Una pratica antioppressiva così coniugata libera l’AS da un ruolo strumentale di controllo sociale, una sorta di “liquidatore fallimentare” dell’esistente che dà per scontate le diverse forme di discriminazione. E lo colloca come protagonista nella costruzione di nuove politiche migratorie che vedano al centro le persone, i luoghi, le comunità. In questo senso si può utilmente impiegare la nostra “bussola” A.T.E.N.A. (Accoglienza – Accompagnamento, Tempo, Empowerment, Network, Advocacy) per la promozione della giustizia sociale e sostenere le persone migranti nella lotta per i propri diritti e per un accesso equo alle risorse e alle opportunità.

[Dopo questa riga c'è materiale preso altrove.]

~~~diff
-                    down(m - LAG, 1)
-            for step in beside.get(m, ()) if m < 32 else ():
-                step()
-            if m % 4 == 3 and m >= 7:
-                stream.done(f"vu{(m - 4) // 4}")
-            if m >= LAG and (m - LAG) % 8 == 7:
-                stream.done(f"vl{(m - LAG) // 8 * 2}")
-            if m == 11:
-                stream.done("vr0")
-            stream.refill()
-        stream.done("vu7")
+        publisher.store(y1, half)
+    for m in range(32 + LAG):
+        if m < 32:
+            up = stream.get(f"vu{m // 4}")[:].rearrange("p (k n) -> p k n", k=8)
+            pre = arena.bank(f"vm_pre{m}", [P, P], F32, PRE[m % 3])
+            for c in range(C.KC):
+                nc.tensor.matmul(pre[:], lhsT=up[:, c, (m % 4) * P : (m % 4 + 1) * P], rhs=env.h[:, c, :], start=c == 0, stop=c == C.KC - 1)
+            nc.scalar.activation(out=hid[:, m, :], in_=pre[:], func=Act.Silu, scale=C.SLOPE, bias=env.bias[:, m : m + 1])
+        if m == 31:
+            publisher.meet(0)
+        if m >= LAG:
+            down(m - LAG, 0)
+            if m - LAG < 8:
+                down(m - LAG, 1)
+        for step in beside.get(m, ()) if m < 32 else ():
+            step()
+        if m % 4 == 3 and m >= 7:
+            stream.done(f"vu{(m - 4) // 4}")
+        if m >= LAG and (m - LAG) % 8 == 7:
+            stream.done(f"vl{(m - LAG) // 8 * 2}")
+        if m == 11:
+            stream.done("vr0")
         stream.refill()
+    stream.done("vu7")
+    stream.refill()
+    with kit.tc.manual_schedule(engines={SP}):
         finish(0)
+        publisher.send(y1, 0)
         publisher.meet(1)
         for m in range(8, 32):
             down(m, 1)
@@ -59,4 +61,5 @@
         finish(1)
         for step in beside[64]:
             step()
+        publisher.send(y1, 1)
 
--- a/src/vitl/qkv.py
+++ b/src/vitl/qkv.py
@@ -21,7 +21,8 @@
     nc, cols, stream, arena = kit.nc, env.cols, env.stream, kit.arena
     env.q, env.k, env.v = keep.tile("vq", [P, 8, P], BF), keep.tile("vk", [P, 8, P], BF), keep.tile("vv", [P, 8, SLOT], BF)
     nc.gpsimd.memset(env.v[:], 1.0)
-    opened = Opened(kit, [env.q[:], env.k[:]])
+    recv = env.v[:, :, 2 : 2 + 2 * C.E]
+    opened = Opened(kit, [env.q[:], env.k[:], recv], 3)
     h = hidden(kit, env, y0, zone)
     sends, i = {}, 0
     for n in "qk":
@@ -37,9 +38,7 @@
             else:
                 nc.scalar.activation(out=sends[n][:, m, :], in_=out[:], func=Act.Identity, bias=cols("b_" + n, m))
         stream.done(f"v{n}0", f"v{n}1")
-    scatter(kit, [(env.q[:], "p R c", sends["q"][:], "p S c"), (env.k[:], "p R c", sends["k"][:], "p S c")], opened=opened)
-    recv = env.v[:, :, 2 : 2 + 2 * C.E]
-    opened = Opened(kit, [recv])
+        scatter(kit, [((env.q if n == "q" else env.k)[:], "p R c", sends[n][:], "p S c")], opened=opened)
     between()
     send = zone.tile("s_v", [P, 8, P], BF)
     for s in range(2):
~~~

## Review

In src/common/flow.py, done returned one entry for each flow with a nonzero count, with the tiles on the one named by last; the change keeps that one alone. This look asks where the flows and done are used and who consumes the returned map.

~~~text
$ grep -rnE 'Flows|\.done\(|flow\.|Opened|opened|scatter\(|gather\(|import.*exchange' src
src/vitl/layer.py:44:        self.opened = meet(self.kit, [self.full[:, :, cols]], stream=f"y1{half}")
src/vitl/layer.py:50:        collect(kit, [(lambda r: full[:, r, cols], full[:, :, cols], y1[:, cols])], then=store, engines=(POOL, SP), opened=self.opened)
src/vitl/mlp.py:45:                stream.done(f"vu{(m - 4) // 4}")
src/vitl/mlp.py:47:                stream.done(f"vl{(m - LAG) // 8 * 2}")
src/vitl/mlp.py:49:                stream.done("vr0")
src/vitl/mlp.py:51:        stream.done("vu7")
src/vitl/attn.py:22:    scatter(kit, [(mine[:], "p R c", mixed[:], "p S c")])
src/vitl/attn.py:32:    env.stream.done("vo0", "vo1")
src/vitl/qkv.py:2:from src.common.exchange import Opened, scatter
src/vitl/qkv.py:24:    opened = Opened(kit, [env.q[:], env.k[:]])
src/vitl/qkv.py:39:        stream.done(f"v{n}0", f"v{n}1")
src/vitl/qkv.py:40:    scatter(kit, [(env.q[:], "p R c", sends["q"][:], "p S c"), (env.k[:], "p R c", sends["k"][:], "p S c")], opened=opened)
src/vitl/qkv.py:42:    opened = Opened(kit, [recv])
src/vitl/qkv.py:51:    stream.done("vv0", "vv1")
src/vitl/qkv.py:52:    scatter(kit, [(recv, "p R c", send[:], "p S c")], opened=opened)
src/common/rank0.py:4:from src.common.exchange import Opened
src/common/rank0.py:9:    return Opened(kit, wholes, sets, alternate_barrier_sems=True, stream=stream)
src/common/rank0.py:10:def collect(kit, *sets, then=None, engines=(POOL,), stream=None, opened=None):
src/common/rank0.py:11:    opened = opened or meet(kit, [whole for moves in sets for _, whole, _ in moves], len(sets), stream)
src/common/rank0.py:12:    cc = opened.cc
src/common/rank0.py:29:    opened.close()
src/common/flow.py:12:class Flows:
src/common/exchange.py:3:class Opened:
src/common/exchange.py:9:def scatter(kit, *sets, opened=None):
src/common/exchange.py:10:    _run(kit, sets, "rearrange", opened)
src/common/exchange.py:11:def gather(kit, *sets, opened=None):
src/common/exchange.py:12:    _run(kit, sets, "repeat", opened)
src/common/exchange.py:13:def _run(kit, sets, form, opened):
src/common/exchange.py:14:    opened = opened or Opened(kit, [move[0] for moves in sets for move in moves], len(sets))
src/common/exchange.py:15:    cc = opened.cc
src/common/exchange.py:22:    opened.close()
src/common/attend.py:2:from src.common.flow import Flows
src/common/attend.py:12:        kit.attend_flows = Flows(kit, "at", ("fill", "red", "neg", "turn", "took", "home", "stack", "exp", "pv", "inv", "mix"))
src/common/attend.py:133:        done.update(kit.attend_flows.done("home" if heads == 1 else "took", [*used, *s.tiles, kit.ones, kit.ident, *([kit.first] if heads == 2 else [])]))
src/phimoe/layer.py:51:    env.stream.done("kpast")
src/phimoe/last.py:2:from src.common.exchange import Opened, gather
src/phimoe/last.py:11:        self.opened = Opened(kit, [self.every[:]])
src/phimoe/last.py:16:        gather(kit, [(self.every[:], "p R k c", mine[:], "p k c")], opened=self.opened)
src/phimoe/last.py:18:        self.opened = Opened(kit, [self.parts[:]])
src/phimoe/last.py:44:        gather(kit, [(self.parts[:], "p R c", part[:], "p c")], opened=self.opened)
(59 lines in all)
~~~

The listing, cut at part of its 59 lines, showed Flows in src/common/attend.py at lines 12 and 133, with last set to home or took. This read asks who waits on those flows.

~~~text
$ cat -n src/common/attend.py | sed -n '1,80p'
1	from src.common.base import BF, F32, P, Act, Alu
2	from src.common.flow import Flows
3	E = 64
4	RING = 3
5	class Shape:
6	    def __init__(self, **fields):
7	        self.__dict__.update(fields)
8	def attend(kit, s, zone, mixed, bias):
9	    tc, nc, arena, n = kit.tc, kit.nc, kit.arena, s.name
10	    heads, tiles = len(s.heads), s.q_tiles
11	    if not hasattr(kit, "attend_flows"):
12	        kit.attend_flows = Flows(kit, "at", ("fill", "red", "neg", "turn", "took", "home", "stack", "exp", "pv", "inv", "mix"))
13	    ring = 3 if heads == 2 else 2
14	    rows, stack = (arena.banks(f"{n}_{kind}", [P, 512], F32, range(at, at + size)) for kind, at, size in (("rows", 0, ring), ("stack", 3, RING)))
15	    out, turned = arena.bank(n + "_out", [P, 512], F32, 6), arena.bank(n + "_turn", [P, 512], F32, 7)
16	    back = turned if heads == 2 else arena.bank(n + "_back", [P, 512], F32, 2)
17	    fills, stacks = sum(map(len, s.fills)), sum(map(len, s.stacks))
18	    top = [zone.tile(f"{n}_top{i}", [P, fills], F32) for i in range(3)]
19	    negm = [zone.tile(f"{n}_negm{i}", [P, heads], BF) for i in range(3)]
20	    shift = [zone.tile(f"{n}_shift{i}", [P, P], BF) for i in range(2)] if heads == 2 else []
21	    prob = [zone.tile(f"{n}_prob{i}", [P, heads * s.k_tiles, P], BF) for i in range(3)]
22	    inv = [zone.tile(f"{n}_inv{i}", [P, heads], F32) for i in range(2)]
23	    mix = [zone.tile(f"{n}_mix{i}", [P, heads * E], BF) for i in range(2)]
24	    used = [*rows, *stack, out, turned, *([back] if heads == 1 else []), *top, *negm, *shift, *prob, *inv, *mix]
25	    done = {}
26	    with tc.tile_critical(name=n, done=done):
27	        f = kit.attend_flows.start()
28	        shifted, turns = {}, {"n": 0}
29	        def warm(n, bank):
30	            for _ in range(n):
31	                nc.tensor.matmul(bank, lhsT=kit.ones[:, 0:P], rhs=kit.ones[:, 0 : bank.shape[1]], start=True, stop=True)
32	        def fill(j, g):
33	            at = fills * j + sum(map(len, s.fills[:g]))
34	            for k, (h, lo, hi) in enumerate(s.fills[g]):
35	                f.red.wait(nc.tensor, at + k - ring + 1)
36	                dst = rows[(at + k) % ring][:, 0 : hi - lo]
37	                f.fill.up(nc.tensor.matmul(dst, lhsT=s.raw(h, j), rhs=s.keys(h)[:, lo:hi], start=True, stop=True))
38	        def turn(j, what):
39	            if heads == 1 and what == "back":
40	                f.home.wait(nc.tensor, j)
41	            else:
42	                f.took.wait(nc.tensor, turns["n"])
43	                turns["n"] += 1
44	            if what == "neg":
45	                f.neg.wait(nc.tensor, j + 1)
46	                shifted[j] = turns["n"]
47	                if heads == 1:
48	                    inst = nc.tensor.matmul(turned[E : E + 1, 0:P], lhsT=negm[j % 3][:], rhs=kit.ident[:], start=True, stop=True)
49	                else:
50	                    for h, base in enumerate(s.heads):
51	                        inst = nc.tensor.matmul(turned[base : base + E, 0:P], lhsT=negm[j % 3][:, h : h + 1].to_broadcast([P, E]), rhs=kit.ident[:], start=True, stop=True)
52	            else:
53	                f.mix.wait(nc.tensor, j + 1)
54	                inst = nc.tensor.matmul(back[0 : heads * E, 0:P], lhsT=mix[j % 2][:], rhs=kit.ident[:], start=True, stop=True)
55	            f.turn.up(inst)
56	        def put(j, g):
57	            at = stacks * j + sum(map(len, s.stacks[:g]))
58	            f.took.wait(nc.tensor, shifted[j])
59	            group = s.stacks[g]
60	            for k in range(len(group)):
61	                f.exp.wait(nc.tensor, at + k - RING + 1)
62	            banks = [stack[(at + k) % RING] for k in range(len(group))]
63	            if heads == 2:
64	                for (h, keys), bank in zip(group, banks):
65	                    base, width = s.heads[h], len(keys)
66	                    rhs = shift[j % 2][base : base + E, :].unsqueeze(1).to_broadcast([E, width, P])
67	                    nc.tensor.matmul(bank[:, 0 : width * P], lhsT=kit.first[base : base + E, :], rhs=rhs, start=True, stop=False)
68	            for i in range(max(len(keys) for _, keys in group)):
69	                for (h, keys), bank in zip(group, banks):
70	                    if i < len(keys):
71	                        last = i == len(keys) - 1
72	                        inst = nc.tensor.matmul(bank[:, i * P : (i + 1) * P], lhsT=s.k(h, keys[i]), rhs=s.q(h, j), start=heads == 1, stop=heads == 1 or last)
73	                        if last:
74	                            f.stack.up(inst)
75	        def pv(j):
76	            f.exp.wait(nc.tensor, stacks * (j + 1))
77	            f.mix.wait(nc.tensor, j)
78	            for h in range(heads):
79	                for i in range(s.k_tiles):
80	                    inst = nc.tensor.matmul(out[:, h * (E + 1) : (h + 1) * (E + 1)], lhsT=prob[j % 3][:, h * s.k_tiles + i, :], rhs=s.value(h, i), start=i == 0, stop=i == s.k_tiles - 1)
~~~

- Vedi anche Parte I e Parte II
- Gli studi sulla professionalità dell’AS sono oggi improntati ad interpretare i mutamenti connessi all’evolversi dei problemi sociali e – contestualmente – all’espandersi di politiche sociali fortemente condizionate da logiche proprie delle economie neoliberiste. Serve quindi una profonda e diffusa ricerca etnografica che affronti come, nelle pratiche quotidiane, l’AS sia, possa essere, protagonista di un lavoro sociale sempre più competente nelle sfide poste dal confronto con culture “altre” (Riva,2014).
- Per esempio, tutti attribuiamo a un dato simbolo un valore numerico e in questo modo possiamo ‘’fare’’ la matematica e darla come regola. Se tra due individui la mediazione non è condivisa, il significato del simbolo stesso decade e la comunità si disgrega, la società collassa.